12. Best practices

12.1. Other best practices information

This isn’t the last word. Also consider:

12.2. Filesystems

There are two performance gotchas to be aware of for Charliecloud.

12.2.1. Metadata traffic

Directory-format container images and the Charliecloud storage directory often contain, and thus Charliecloud must manipulate, a very large number of files. For example, after running the test suite, the storage directory contains almost 140,000 files. That is, metadata traffic can be quite high.

Such images and the storage directory should be stored on a filesystem with reasonable metadata performance. Notably, this excludes Lustre, which is commonly used for scratch filesystems in HPC; i.e., don’t store these things on Lustre. NFS is usually fine, though in general it performs worse than a local filesystem.

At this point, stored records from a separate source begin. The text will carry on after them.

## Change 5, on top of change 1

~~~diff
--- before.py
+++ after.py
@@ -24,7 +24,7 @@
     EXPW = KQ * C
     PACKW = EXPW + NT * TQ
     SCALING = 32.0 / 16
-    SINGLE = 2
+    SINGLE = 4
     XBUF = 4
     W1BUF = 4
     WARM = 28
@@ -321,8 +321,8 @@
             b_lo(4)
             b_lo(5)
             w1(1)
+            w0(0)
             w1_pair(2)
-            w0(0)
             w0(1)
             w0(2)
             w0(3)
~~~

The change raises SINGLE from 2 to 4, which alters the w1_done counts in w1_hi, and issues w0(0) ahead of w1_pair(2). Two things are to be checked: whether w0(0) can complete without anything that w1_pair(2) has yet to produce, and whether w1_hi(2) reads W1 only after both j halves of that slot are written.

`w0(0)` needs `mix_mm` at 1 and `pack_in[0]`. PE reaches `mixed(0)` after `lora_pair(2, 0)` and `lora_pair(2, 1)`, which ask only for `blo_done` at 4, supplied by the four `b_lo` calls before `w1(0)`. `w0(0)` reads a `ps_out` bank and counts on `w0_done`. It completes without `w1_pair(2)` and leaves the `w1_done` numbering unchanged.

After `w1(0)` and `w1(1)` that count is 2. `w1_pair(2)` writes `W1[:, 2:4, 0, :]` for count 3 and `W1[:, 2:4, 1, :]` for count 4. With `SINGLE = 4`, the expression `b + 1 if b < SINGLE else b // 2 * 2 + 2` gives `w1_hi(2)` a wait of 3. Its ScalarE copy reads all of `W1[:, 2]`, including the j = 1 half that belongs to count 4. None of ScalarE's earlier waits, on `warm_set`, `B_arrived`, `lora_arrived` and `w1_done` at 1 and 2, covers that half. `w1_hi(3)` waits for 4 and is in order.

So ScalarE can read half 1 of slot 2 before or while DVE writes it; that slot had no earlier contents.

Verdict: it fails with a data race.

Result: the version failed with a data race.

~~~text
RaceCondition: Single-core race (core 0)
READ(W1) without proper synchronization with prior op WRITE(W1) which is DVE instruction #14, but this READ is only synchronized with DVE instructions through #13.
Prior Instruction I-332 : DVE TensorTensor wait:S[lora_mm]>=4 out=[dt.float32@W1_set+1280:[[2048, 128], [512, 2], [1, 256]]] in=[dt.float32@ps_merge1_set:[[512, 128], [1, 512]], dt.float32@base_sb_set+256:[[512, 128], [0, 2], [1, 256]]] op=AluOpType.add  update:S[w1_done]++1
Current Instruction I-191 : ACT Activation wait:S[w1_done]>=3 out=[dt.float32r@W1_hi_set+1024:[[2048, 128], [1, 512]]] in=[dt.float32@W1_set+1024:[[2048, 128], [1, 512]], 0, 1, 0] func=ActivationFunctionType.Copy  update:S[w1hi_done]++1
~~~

In contrast, SquashFS images, which encapsulate the image into a single file that is mounted using FUSE at runtime, insulate the filesystem from this metadata traffic. Images in this format are suitable for any filesystem, including Lustre.

12.2.2. File copy performance

ch-image does a lot of file copying. The bulk of this is manipulating images in the storage directory. Importantly, this includes large files stored by the build cache outside its Git repository, though this feature is disabled by default.

Copies are costly both in time (to read, transfer, and write the duplicate bytes) and space (to store the bytes). However significant optimizations are sometimes available. Charliecloud’s internal file copies (unfortunately not sub-programs like Git) can take advantage of multiple optimized file-copy paths offered by Linux:

in-kernel copy

Copy data inside the kernel without passing through user-space. Saves time but not space.

server-side copy

Copy data on the server without sending it over the network, relevant only for network filesystems. Saves time but not space.

reflink copy (best)

Copy-on-write via “reflink”. The destination file gets a new inode but shares the data extents of the source file — i.e., no data are copied! — with extents unshared later if/when are written. Saves both time and space (and potentially quite a lot).

To use these optimizations, you need:

  1. Python ≥3.8, for os.copy_file_range() (docs), which wraps copy_file_range(2) (man page), which selects the best method from the three above.

  2. A new-ish Linux kernel (details vary).

  3. The right filesystem.

The following table summarizes our (possibly incorrect) understanding of filesystem support as of October 2023. For current or historical information, see the Linux source code for in-kernel filesystems or specific filesystem release nodes, e.g. ZFS. A checkmark ✅ indicates supported, ❌ unsupported. We recommend using a filesystem that supports reflink and also (if applicable) server-side copy.

in-kernel

server-side

reflink (best)

local filesystems

BTRFS

n/a

OCFS2

n/a

XFS

n/a

ZFS

n/a

✅ [1]

network filesystems

CIFS/SMB

?

NFSv3

NFSv4

✅ [2]

other situations

filesystems not listed

copies between filesystems

❌ [3]

Notes:

  1. As of ZFS 2.2.0.

  2. If the underlying exported filesystem also supports reflink.

  3. Recent kernels (≥5.18 as well as stable kernels if backported) support in-kernel file copy between filesystems, but for many kernels it is not stable, so Charliecloud does not currently attempt it.

12.3. Installing your own software

This section covers four situations for making software available inside a Charliecloud container:

  1. Third-party software installed into the image using a package manager.

  2. Third-party software compiled from source into the image.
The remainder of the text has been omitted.